El paisaje es el basamento en el que el pintor Juan Guerra fundamenta la comunicabilidad de su propuesta pictórica, pero, ¿es Juan Guerra un pintor de paisajes en su sentido tradicional, entendido al modo en que es la copia del natural? No, en Juan Guerra el paisaje es la disculpa para meditar el trasfondo del mismo paisaje; a veces, el trasfondo de sí mismo

Ninguno de los paisajes pintados por Juan Guerra pueden hallarse en la naturaleza, no obstante, el pintor recuerda constantemente que su aprendizaje para discernirlo lo halló en las medianías de la isla, en aquellas primeras correrías conscientes dadas en su segunda infancia y primera juventud. Desde ese momento, cuando acude al lienzo la retina le devuelve siempre, son sus palabras, a los Altos de Guía (Gran Canaria), de donde toma la fuente continua que alimenta su memoria del paisaje insular.

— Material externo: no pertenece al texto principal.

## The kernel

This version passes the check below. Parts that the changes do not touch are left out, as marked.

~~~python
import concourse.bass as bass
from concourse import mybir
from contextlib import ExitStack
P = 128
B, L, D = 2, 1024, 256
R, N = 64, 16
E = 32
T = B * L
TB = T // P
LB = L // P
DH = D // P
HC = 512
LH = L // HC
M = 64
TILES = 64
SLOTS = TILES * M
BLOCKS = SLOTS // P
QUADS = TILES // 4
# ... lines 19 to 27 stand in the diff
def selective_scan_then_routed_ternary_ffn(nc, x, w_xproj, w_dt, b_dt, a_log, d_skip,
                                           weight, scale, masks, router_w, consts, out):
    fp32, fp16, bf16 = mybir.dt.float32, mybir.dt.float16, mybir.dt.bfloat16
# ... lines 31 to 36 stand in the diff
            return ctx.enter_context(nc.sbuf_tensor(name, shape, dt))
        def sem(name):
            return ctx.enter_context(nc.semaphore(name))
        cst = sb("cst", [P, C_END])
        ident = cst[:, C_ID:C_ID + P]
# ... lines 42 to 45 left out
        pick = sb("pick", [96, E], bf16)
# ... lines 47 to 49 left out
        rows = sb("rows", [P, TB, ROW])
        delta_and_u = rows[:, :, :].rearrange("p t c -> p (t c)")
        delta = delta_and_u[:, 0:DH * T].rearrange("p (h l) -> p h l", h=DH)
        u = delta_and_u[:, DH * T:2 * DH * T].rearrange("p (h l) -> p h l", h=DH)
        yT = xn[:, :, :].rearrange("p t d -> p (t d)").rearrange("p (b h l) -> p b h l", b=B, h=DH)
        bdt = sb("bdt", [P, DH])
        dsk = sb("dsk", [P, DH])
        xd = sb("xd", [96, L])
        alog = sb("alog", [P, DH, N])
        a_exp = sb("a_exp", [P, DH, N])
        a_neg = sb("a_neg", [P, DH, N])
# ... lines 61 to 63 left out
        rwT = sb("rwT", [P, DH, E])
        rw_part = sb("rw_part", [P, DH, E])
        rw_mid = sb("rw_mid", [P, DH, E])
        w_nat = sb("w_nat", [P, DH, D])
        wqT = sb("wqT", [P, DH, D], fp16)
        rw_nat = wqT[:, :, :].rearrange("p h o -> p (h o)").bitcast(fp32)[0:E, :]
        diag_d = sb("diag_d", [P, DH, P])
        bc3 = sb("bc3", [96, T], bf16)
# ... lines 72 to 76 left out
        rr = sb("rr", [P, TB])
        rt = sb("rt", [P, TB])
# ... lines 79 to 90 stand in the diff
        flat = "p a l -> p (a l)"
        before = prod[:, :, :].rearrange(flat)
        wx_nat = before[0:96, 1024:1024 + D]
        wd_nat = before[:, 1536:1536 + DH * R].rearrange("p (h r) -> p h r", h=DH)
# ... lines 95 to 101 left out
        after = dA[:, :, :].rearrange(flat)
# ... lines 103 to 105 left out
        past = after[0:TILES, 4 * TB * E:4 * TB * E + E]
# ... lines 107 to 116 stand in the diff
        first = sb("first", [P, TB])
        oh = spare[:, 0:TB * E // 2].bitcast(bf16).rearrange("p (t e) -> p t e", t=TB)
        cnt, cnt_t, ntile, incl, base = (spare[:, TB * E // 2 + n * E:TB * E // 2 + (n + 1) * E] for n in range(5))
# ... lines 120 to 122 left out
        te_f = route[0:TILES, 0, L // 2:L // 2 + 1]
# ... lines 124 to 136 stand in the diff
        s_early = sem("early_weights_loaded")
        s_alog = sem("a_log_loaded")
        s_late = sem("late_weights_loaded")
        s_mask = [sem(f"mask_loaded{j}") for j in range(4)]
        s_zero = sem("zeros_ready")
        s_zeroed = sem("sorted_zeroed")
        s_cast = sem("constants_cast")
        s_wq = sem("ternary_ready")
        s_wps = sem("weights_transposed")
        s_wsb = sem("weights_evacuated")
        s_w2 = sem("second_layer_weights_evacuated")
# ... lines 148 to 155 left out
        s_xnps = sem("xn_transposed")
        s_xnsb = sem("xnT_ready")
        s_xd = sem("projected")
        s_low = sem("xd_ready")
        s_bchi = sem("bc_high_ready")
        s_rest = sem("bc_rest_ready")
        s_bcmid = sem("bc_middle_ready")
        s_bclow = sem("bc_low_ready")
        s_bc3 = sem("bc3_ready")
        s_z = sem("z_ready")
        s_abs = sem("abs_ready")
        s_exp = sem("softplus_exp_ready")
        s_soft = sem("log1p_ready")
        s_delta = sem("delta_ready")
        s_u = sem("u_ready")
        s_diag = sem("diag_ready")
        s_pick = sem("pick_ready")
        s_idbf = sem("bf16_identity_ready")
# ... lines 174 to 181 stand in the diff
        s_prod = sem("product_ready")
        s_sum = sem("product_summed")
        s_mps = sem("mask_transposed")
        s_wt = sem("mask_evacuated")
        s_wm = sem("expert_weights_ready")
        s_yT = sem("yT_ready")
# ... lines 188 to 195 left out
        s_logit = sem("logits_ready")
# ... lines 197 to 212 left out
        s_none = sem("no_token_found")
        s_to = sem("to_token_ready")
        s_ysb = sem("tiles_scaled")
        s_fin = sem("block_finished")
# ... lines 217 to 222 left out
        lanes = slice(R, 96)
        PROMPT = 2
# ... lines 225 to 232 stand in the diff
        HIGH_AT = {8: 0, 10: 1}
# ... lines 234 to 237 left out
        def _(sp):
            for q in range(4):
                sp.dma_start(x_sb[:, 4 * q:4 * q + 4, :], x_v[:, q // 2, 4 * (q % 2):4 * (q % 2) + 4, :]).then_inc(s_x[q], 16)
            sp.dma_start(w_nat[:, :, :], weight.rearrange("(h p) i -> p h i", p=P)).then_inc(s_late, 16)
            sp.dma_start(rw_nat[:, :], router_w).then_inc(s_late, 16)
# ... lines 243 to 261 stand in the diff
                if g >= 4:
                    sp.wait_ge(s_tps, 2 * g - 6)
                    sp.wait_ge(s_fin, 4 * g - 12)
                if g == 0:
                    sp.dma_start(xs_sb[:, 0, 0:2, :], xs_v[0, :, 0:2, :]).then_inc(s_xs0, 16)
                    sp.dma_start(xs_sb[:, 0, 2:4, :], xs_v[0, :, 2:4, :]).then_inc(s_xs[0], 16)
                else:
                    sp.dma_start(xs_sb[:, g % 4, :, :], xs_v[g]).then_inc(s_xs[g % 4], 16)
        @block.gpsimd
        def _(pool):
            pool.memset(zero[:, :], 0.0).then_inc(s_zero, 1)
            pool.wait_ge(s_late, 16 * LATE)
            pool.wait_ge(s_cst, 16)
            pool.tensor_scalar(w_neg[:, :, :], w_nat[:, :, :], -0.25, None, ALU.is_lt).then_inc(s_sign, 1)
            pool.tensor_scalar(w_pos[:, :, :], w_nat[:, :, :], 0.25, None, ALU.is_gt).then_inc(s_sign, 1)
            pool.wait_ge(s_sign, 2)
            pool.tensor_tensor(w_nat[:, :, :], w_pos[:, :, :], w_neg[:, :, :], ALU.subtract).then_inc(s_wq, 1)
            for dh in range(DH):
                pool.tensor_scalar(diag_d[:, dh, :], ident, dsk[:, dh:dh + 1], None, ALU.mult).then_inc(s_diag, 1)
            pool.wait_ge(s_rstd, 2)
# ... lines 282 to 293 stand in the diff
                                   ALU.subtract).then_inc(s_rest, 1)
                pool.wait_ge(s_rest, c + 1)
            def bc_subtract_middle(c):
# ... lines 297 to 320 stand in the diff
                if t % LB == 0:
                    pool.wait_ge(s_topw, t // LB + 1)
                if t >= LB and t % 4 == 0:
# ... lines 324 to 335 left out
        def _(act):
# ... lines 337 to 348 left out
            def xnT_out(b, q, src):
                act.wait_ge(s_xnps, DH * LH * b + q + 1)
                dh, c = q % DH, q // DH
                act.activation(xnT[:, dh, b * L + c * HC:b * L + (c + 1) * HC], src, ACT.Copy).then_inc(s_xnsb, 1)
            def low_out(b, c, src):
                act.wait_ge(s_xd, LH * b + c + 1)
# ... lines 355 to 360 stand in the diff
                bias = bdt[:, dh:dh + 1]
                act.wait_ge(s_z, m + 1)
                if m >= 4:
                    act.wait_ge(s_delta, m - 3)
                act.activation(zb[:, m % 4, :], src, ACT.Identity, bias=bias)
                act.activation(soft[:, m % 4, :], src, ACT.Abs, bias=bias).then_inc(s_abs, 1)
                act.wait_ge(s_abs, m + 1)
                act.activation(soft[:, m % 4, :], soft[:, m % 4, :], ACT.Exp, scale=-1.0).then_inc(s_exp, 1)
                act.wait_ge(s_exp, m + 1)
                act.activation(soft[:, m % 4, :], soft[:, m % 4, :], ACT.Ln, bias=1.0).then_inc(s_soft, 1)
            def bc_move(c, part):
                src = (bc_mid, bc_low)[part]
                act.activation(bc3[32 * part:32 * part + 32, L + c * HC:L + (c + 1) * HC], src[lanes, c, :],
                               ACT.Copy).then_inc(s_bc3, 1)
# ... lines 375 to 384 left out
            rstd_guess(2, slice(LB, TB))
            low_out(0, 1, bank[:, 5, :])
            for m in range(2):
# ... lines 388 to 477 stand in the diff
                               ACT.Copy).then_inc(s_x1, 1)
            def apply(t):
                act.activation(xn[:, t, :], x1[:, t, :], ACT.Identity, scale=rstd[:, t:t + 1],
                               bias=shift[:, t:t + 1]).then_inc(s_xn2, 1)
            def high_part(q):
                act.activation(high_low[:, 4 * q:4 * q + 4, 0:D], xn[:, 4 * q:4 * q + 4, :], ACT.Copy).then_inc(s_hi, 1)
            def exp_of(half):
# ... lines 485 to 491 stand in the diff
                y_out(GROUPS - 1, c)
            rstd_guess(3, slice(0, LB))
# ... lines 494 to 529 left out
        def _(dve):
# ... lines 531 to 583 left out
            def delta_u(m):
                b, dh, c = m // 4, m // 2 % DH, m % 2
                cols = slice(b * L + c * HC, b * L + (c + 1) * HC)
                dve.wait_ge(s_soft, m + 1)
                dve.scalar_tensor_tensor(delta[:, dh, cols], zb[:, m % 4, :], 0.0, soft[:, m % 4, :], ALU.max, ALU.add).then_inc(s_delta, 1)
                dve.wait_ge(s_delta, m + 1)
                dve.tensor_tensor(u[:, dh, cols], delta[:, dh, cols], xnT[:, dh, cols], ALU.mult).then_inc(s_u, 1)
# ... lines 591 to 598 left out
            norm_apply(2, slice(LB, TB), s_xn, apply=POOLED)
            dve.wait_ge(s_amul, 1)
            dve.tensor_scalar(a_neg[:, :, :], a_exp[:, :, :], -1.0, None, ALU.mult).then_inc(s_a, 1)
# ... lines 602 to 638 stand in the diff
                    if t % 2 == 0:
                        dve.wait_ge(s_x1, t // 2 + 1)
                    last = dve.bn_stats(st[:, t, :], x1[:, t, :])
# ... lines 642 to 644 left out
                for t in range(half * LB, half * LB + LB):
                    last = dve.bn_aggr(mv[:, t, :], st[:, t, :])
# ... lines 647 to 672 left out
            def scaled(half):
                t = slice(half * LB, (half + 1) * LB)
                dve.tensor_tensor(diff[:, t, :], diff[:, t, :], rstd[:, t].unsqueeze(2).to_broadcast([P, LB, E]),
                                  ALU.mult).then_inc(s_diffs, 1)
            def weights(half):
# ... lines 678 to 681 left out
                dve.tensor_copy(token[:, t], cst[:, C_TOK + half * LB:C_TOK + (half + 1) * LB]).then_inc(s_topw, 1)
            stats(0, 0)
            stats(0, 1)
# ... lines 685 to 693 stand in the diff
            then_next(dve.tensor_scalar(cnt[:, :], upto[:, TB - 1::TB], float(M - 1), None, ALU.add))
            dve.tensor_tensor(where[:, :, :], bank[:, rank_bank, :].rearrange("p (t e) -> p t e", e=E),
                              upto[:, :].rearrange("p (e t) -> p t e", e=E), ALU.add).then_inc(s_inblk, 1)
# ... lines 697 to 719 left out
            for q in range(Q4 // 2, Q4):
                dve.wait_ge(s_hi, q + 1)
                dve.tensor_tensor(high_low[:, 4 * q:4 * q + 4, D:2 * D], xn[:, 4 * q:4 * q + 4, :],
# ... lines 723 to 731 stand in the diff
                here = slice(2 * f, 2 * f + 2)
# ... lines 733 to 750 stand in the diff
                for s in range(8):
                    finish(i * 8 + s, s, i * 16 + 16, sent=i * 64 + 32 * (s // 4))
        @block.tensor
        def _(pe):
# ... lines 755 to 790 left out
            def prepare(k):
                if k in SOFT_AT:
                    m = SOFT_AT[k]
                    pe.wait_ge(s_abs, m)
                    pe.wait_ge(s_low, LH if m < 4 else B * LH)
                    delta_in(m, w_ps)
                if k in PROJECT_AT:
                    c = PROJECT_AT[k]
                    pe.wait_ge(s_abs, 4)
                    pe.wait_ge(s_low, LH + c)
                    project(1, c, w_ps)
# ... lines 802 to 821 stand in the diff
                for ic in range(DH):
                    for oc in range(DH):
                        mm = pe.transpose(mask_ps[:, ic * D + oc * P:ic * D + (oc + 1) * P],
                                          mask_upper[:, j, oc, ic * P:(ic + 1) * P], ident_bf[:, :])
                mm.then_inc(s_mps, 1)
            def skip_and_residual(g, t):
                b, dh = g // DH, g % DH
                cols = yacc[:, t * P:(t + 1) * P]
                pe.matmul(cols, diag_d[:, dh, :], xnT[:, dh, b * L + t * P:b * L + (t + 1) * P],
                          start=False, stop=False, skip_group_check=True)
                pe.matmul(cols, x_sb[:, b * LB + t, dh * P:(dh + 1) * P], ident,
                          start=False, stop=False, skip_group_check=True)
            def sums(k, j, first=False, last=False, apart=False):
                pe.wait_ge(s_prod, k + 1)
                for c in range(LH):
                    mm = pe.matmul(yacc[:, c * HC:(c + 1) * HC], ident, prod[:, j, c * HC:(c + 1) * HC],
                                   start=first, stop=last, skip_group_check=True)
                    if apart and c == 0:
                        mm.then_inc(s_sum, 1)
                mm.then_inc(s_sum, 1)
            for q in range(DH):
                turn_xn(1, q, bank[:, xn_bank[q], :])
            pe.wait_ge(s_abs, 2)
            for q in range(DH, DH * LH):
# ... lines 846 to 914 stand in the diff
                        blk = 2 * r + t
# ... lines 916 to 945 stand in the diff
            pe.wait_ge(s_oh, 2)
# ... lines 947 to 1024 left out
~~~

Pero el paisaje que rememora el pintor ante el lienzo será el paisaje que reconstruye la emoción, ajena de la retentiva que obliga a la traslación veraz donde la realidad impone su constructo. De esta manera, será una simple sombra proyectada por un arbusto, un escaso volumen alzado por una piedra, la invisibilidad de una brisa agitando levemente una rama o un rumor de almagre posado en el horizonte lo que provoque que, una y otra vez más hasta el desborde, Juan Guerra convoque sobre la superficie de la pieza, tantos paisajes como memorias del paisaje se puedan reconstruir, desbrozar, habilitar, desenvolver, pero jamás trasladar o acaso copiar del propio paisaje en sí.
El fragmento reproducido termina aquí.